§ **Action item**
Using the records below, transcribe word for word the stretch from the line that contains "The rule for" through the line that contains "of the hardware.**", both end lines included, and nothing else.

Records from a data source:
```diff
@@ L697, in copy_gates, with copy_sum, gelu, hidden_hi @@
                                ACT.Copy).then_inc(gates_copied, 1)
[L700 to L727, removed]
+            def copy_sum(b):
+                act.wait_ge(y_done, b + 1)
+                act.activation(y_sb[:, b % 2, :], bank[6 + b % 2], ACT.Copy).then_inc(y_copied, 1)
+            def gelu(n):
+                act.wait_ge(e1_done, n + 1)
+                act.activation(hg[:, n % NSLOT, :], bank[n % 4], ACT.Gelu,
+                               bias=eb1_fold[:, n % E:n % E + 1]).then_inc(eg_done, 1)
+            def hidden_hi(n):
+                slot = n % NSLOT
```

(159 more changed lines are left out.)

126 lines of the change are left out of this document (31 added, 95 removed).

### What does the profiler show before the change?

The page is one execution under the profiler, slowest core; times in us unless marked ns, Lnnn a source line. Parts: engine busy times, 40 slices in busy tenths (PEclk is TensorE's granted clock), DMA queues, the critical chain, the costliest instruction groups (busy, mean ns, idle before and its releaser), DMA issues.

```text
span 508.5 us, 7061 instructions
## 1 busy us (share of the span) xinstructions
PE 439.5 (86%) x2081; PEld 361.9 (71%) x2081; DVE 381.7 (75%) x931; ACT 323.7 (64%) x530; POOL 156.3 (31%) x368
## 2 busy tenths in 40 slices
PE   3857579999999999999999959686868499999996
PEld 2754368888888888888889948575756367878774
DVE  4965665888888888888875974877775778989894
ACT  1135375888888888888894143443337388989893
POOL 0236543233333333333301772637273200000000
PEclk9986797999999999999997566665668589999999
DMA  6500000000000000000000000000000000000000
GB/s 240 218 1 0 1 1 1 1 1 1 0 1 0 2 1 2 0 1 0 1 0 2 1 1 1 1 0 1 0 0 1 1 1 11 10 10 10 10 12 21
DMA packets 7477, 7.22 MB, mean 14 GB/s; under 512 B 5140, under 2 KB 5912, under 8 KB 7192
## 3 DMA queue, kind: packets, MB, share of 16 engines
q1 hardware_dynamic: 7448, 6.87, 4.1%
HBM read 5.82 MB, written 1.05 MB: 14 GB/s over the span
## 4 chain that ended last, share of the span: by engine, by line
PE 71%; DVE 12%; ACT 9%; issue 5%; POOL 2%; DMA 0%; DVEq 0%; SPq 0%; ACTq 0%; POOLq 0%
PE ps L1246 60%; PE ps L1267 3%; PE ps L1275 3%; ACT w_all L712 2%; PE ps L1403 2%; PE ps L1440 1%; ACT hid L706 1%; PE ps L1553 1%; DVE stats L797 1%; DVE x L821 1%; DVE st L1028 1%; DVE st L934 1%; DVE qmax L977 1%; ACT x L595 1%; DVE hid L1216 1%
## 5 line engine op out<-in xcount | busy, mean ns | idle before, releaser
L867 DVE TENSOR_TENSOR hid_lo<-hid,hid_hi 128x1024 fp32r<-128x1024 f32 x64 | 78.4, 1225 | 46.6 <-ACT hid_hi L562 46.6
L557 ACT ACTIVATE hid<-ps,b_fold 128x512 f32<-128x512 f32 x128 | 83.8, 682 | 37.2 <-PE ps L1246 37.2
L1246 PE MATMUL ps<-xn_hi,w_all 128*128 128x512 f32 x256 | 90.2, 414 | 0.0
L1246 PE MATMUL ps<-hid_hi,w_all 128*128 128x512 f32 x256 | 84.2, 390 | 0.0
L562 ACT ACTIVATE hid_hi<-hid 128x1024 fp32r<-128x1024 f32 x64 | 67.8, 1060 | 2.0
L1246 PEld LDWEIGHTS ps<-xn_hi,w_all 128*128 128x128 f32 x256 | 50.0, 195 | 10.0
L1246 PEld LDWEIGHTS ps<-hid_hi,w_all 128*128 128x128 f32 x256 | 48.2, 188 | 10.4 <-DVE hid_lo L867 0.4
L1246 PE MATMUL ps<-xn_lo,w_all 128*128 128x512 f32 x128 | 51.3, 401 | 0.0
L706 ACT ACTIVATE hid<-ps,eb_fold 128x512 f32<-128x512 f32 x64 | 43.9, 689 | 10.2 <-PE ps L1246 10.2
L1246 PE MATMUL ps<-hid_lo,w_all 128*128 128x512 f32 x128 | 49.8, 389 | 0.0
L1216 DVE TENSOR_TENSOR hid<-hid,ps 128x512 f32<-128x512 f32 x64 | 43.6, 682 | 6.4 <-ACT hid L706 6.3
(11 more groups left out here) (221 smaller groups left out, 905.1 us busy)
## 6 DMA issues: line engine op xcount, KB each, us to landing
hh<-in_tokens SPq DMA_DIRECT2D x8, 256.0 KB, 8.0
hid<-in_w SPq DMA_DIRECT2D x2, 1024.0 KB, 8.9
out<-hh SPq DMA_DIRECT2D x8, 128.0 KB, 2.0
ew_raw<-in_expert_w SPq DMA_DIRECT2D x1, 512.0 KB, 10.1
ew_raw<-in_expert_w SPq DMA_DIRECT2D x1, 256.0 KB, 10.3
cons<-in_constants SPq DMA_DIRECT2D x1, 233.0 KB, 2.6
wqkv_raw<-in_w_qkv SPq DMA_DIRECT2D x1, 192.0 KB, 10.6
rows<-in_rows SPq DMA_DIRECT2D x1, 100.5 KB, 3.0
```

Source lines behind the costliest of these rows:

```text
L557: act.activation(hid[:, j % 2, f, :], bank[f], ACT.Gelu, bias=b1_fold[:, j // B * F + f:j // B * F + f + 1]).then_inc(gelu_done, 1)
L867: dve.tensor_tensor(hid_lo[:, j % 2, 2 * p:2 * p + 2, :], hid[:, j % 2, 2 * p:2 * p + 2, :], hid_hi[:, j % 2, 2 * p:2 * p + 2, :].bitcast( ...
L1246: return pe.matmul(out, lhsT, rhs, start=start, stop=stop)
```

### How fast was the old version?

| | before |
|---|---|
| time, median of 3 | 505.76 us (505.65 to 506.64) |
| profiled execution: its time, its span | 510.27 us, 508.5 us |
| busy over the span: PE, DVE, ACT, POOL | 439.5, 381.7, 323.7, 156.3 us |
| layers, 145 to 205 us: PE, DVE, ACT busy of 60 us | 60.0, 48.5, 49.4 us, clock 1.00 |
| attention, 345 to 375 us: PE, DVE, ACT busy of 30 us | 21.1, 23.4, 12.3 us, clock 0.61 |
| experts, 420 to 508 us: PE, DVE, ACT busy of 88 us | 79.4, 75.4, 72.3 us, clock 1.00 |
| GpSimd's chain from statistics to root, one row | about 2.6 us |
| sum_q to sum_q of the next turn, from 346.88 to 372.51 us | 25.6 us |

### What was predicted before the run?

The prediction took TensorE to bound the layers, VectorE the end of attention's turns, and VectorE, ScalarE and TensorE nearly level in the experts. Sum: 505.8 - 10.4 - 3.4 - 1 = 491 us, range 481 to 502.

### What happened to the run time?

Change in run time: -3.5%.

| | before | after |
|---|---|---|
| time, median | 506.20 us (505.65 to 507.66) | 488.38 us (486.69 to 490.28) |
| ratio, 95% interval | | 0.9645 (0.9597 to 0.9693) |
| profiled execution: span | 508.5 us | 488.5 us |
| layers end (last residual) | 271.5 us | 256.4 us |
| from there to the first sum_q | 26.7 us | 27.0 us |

---

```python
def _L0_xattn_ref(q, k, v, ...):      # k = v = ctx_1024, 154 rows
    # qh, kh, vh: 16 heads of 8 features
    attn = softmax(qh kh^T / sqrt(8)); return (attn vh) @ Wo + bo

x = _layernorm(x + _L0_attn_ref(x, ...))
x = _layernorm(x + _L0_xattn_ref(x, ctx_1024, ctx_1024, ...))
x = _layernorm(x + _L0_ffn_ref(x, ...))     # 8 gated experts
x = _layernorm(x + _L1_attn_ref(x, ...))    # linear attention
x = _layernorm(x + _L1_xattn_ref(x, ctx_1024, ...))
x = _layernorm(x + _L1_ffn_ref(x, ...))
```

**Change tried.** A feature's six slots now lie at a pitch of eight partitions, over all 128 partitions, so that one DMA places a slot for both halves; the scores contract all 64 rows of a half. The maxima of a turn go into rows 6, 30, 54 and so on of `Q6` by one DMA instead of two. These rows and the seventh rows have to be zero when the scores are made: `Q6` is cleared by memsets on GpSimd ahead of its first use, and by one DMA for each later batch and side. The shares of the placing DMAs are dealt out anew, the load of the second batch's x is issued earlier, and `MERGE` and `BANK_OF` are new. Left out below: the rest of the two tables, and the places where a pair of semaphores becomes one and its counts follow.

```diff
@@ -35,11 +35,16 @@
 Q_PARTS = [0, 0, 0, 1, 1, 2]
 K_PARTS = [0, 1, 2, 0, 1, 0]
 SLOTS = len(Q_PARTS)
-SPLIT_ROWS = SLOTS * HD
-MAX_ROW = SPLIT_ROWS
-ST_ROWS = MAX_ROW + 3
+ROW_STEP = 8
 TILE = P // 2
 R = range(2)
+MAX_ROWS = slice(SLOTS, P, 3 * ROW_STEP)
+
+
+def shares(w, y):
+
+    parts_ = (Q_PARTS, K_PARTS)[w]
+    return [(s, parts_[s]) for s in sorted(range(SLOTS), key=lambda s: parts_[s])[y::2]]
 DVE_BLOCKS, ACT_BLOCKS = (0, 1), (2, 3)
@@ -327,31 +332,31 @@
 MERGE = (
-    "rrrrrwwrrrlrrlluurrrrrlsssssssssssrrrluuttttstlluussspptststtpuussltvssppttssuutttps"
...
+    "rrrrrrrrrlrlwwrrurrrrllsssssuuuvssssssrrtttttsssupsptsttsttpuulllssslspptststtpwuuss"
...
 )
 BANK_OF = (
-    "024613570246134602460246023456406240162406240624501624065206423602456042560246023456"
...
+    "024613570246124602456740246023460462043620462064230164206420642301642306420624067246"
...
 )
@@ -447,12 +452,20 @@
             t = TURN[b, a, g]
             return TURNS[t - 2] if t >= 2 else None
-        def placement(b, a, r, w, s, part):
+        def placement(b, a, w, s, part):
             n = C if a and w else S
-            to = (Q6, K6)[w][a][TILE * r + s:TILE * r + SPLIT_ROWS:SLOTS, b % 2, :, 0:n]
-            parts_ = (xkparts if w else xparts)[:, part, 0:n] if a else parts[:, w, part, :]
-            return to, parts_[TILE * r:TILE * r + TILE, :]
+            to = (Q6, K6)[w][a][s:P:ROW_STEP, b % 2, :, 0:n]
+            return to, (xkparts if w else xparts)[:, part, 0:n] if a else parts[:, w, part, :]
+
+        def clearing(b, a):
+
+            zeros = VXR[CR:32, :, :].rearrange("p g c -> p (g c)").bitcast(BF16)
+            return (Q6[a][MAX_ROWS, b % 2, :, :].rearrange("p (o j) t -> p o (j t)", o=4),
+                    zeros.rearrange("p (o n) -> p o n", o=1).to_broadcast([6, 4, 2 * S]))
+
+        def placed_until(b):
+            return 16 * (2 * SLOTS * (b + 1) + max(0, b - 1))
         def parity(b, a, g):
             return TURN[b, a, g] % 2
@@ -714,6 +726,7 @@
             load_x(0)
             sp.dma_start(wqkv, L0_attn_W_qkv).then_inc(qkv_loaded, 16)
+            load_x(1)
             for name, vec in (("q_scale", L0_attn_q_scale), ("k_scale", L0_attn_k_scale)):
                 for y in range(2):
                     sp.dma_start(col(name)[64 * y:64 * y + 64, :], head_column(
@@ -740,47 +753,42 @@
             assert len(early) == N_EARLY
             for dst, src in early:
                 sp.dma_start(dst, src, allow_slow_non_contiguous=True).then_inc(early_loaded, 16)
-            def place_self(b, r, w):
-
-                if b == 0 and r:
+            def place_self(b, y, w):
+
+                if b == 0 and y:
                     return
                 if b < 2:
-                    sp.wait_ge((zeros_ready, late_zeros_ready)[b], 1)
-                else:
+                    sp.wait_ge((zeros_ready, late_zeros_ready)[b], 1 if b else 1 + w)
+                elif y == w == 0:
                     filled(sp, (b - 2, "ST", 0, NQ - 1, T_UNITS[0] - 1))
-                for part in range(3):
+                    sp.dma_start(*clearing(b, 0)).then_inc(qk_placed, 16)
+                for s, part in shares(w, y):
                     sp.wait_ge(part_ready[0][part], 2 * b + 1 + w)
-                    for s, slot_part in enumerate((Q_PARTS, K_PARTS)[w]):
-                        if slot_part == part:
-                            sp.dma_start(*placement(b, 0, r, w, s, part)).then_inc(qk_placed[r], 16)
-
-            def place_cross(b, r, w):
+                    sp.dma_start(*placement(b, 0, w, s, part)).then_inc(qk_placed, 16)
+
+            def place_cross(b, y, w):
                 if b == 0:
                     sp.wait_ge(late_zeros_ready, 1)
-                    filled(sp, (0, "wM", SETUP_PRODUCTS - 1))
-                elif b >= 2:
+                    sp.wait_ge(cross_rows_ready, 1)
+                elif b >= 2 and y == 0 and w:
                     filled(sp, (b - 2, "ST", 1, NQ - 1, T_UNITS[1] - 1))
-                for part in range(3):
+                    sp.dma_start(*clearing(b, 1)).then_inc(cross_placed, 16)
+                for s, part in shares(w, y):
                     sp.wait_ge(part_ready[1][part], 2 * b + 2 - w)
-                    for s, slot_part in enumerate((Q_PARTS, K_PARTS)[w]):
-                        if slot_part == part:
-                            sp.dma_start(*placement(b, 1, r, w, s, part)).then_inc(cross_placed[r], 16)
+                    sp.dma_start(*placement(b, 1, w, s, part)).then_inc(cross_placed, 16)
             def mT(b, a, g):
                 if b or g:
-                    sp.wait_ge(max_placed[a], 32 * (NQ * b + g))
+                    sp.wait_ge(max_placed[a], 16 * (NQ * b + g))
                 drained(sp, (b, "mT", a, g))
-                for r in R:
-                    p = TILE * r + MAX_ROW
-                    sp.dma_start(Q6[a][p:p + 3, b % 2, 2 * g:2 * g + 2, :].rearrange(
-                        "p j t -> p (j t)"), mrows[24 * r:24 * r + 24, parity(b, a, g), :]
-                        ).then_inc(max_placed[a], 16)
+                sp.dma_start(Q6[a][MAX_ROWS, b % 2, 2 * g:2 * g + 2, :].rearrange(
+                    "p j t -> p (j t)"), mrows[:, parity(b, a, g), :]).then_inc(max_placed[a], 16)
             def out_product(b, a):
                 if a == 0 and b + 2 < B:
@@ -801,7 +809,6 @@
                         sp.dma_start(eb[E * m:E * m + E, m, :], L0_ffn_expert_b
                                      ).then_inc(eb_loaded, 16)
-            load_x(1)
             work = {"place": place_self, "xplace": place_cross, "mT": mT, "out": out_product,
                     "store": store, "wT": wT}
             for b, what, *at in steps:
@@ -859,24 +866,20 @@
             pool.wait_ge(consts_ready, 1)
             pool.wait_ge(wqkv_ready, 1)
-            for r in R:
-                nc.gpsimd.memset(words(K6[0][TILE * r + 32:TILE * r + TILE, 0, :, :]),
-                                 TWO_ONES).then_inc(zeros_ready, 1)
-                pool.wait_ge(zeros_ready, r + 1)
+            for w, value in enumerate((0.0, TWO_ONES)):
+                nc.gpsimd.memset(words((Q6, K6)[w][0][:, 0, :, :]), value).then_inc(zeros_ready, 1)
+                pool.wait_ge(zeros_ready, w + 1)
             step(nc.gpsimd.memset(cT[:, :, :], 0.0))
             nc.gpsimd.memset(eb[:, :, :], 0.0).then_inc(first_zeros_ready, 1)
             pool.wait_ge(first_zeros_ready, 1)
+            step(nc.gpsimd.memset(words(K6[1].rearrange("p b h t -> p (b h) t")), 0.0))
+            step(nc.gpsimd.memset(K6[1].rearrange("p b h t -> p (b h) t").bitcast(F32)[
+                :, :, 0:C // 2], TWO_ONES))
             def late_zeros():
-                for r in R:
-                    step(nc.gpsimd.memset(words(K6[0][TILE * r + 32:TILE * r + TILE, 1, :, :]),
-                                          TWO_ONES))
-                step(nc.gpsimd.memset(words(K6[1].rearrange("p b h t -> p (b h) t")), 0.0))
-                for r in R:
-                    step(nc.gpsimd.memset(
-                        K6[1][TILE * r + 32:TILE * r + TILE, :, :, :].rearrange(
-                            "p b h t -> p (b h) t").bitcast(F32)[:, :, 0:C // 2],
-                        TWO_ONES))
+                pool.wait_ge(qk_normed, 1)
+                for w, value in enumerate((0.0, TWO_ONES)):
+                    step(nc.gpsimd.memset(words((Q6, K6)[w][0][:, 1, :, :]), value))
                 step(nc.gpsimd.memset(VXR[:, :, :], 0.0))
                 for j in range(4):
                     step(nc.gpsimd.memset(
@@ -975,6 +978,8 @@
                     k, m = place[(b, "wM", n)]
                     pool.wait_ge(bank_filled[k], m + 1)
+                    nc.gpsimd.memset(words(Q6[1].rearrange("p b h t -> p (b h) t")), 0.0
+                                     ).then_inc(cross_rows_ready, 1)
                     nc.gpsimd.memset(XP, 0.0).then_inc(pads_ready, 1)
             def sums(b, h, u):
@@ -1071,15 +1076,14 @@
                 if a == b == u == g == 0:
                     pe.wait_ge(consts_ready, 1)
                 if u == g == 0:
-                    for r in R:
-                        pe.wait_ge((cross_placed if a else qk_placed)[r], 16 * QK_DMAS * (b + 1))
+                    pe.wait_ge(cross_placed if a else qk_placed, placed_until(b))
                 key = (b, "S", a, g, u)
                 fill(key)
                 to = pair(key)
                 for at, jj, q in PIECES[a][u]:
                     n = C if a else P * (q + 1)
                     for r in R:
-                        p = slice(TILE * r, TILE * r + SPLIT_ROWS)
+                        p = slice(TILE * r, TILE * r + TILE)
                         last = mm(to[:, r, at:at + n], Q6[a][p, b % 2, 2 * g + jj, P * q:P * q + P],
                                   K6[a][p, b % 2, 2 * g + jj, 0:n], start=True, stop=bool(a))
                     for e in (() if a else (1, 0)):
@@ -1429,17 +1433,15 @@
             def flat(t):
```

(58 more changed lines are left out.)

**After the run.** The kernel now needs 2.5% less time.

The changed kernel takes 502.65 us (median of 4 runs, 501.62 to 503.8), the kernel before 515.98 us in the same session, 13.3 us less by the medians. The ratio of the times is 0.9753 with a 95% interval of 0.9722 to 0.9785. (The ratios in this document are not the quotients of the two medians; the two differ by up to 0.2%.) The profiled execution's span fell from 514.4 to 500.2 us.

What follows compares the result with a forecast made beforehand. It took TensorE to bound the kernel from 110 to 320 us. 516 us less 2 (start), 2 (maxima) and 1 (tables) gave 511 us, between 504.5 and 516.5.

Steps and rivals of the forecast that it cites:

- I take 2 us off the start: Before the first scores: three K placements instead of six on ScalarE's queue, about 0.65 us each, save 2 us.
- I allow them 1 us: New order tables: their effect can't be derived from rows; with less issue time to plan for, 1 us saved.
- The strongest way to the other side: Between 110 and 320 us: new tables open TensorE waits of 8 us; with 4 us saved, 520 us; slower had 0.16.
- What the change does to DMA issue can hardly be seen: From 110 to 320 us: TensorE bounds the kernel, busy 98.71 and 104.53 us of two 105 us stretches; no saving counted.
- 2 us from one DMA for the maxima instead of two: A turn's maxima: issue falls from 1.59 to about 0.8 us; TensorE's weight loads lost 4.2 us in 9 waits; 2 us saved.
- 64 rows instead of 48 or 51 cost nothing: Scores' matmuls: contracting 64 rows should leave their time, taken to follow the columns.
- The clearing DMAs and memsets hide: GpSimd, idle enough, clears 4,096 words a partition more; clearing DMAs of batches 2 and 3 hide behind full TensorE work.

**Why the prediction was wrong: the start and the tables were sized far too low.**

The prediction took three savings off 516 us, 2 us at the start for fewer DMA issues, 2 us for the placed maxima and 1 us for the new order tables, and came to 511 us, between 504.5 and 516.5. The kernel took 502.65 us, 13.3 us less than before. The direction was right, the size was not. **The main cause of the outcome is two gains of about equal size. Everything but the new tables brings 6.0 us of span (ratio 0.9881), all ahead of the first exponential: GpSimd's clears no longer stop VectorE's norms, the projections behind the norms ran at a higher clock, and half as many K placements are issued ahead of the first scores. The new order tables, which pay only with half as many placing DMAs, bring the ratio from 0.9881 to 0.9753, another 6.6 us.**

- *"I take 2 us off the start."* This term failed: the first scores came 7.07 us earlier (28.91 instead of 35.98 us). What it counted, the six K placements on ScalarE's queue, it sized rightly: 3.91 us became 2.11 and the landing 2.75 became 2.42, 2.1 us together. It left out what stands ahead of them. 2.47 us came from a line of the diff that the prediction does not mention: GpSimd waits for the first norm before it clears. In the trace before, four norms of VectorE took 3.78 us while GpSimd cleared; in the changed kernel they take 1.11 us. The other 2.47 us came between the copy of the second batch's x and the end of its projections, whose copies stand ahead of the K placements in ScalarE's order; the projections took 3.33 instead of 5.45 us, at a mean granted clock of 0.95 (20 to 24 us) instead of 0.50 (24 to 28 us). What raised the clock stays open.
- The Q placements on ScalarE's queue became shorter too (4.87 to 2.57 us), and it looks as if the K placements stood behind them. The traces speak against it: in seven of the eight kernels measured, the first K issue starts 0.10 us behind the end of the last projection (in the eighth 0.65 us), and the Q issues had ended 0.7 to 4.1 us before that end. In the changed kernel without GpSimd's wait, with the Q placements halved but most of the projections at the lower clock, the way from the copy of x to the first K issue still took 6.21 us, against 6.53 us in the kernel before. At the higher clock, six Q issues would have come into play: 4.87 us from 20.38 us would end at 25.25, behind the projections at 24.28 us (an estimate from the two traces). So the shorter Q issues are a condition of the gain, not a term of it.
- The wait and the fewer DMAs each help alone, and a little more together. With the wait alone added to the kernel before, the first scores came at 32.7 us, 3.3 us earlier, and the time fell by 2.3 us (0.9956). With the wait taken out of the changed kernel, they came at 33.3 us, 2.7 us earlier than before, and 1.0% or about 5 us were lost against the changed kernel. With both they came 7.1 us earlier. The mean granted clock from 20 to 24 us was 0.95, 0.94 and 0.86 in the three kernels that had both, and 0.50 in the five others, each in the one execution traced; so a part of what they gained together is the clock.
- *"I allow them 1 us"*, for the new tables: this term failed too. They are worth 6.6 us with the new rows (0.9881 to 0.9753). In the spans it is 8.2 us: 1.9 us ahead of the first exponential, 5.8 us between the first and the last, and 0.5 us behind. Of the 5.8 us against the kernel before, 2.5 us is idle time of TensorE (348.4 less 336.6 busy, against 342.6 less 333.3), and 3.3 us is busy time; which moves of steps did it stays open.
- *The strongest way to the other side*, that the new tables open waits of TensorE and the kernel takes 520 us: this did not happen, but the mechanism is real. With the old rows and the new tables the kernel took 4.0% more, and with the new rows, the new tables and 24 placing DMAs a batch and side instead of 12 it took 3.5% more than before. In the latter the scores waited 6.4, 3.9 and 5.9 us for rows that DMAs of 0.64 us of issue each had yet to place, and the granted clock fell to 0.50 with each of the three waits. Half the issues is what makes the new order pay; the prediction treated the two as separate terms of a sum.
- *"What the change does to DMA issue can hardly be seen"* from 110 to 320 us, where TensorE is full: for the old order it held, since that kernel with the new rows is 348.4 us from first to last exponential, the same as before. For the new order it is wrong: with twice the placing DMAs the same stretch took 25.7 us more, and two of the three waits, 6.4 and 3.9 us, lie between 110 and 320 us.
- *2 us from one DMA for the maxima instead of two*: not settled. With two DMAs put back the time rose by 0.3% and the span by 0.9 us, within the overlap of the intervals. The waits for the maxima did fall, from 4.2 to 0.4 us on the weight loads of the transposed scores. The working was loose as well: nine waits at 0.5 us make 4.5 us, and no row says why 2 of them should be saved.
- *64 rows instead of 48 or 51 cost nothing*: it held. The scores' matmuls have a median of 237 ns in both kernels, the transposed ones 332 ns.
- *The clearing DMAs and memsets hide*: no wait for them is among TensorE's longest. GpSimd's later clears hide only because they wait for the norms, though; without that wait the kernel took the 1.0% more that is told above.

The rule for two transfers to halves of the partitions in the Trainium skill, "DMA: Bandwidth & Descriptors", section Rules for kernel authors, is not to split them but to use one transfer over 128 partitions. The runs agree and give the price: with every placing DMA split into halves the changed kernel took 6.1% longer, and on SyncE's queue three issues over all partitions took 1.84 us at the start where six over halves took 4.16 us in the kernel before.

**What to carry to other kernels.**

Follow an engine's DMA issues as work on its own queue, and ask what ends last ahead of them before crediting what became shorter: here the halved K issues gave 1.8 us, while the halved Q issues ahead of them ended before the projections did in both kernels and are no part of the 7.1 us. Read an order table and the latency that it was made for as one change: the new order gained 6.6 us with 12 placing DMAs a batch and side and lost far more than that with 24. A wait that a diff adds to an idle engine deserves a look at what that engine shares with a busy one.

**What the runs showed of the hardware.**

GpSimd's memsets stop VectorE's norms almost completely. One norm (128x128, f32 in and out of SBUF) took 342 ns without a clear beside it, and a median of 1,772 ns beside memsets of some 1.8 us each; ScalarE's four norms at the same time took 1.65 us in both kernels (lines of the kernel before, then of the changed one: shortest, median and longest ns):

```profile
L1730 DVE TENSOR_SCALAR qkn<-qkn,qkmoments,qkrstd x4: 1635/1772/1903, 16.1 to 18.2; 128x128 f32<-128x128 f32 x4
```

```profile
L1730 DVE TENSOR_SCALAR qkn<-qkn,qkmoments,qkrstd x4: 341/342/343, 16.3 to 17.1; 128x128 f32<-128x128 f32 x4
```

§ **Task response**
The rule for two transfers to halves of the partitions in the Trainium skill, "DMA: Bandwidth & Descriptors", section Rules for kernel authors, is not to split them but to use one transfer over 128 partitions. The runs agree and give the price: with every placing DMA split into halves the changed kernel took 6.1% longer, and on SyncE's queue three issues over all partitions took 1.84 us at the start where six over halves took 4.16 us in the kernel before.

**What to carry to other kernels.**

Follow an engine's DMA issues as work on its own queue, and ask what ends last ahead of them before crediting what became shorter: here the halved K issues gave 1.8 us, while the halved Q issues ahead of them ended before the projections did in both kernels and are no part of the 7.1 us. Read an order table and the latency that it was made for as one change: the new order gained 6.6 us with 12 placing DMAs a batch and side and lost far more than that with 24. A wait that a diff adds to an idle engine deserves a look at what that engine shares with a busy one.

**What the runs showed of the hardware.**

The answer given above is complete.